There is a paucity of literature addressing clinical risks (i.e. non-invasive data,
comorbidities and demographics) that are associated with higher clinical events during
wait-time. Factoring in the severity of AS into our equation is important, as we know
that patients who meet these criteria are at higher risk. Asymptomatic patients with
indexed aortic valve area <0.4 cm2 have a higher risk of events prior to intervention,
and a peak jet velocity >5 m/s is an independent predictor of mortality [11, 12].
Another important echocardiographic finding is impaired ejection fraction (EF). Patients
managed conservatively with an impaired EF (EF < 60%) have been independently associated
with poorer long-term outcomes, whilst an earlier AVR strategy has improved outcomes
. In these patients with less cardiac reserve, it is imperative to negate the
effects of AS before an event.
Furthermore, the decision for type of intervention may also have significant impact.
Transcatheter AVR (TAVR) indications have been expanded to include patients who are
at low risk for surgical AVR complications. Strategies involving shared-decision-making
with patients have been applied, particularly to patients <70 years old, remembering
that the average age in the low-risk trials was 73 ± 6 years old. From these trials,
TAVR did result in a shorter index hospitalization compared to surgical AVR (3 vs
7 days) . Understanding the dynamic constraints on healthcare systems, minimalist
TAVR can potentially help to further reduce post-care utilization of resources and
allow early patient recover at home . Balloon aortic valvuloplasty as a bridge
to TAVR has also shown an improved safety profile in the contemporary era of TAVR
. Its role as a bridge for patients with anatomical challenges for TAVR, whether
non-transfemoral or requiring adjunctive techniques (such as coronary protection with
snorkel stenting or leaflet laceration, etc.) may be more important now than ever.
As the treatment for aortic intervention continues to improve both from surgical techniques
to transcatheter technology, we need more focus on the timing and application of our
interventions. For now, symptoms and echocardiographic criteria can drive how we deliver
therapy (Fig. 1), but we also need to factor in other clinical information. Many questions
remain; should baseline comorbidities such as chronic lung disease, renal impairment
and Society of Thoracic Surgery PROM score push us to act more quickly, whereas other
factors (i.e. immunocompromised patients) push us to delay? Do NYHA IIIb symptoms
herald worse outcomes during waiting than NYHA IIIa? Should patients with NYHA III
symptoms receive an ‘early elective’ strategy versus a patient with NYHA II symptoms?
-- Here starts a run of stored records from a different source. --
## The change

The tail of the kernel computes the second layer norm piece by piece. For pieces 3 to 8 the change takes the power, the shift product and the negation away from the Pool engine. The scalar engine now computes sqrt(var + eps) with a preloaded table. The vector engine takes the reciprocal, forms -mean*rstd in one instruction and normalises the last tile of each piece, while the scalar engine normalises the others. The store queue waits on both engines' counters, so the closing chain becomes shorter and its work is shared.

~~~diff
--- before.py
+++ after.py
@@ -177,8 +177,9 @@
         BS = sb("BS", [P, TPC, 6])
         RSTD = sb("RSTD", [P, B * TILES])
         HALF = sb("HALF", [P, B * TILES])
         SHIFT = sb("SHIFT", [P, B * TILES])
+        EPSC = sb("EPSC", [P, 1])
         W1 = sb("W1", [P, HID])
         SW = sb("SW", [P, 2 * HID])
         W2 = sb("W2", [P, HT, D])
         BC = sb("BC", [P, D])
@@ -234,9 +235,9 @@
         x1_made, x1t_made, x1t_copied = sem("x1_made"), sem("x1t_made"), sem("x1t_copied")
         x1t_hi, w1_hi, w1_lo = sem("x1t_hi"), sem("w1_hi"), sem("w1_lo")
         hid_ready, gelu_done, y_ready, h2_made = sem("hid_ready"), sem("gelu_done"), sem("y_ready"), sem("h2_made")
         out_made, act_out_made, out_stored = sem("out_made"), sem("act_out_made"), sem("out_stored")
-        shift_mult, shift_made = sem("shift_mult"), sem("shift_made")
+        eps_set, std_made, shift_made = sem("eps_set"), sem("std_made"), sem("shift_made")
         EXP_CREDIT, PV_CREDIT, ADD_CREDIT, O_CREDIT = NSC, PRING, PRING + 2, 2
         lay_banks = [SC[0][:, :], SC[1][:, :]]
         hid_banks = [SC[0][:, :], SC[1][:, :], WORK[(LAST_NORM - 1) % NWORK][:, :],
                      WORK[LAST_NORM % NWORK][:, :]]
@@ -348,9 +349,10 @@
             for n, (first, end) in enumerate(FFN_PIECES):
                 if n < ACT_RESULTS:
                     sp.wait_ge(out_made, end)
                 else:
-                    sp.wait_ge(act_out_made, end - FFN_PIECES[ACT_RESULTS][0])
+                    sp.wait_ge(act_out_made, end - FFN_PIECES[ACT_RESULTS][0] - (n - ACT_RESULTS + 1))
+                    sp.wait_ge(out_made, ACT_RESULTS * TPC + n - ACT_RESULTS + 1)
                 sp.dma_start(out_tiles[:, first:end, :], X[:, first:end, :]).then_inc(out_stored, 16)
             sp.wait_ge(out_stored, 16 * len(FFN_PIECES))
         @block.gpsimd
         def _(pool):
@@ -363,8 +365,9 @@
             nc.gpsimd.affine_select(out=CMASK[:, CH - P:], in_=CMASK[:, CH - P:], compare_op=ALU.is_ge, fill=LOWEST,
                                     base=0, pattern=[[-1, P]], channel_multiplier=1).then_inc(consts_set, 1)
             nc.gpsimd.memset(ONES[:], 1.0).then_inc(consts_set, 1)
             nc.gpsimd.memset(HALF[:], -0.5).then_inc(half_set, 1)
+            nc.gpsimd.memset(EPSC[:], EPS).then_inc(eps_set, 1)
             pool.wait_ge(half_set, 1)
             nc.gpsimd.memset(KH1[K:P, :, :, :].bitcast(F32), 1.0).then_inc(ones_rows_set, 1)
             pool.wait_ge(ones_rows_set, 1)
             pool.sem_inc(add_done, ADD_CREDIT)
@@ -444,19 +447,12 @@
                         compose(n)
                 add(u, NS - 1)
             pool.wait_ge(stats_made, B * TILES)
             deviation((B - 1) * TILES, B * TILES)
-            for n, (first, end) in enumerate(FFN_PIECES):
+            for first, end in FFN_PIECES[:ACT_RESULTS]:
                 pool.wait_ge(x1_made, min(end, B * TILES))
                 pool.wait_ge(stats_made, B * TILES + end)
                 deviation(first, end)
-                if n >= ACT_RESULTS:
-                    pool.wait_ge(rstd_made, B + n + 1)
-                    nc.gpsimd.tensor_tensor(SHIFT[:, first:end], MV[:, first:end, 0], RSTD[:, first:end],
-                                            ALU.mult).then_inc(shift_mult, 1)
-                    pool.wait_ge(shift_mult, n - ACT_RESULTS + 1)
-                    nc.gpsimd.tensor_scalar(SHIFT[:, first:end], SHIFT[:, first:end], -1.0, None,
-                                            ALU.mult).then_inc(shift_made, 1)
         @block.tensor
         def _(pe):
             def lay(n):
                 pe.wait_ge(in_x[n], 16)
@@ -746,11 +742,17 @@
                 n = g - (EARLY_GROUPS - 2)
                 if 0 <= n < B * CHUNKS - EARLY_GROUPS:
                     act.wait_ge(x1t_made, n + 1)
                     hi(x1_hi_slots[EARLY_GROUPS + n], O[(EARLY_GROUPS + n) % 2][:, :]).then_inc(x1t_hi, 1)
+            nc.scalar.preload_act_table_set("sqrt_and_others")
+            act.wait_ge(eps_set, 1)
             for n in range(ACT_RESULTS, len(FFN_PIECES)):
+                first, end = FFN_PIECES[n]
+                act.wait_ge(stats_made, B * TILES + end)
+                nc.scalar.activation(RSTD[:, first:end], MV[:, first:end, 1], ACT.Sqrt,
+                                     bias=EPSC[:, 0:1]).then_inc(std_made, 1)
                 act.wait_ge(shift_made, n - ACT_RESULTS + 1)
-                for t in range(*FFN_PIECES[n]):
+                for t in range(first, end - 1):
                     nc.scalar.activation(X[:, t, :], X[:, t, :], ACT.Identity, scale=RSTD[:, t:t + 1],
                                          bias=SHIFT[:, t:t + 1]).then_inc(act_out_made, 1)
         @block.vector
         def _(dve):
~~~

Do we need to factor in other non-invasive data such as degree of left ventricular
hypertrophy, and biomarkers (including elevated natriuretic peptide) which may portend
a higher rate of events during wait time?  Should discussions with the multi-disciplinary
team increase considerations for utilizing TAVR in the very low-risk AS patient and
balloon aortic valvuloplasty as a bridge to TAVR in efforts to decrease length of
stay, hospital resource utilization and patient/family exposure COVID-19? Further
investigation is clearly needed, and we must work on developing a risk stratification
system for suggested wait-times. Until then, we must balance the risk of delaying
therapy against the availability of hospital resources and potential exposure of COVID-19
on a case-by-case basis.
Algorithm for managing elective AVR over the long term in the era of COVID-19. *Aortic
valve area indexed <0.4, peak jet velocity >5 m/s. AVR: aortic valve replacement (transcatheter
or surgical); EF: ejection fraction; NYHA: New York Heart Association; SAVR: surgical
aortic valve replacement; TAVR: transcatheter aortic valve replacement.
Conflict of interest: Dr Chad A. Kliger is a consultant and receives speaking honoraria
from Edwards Lifescience and Medtronic. All other authors declare no conflict of interest.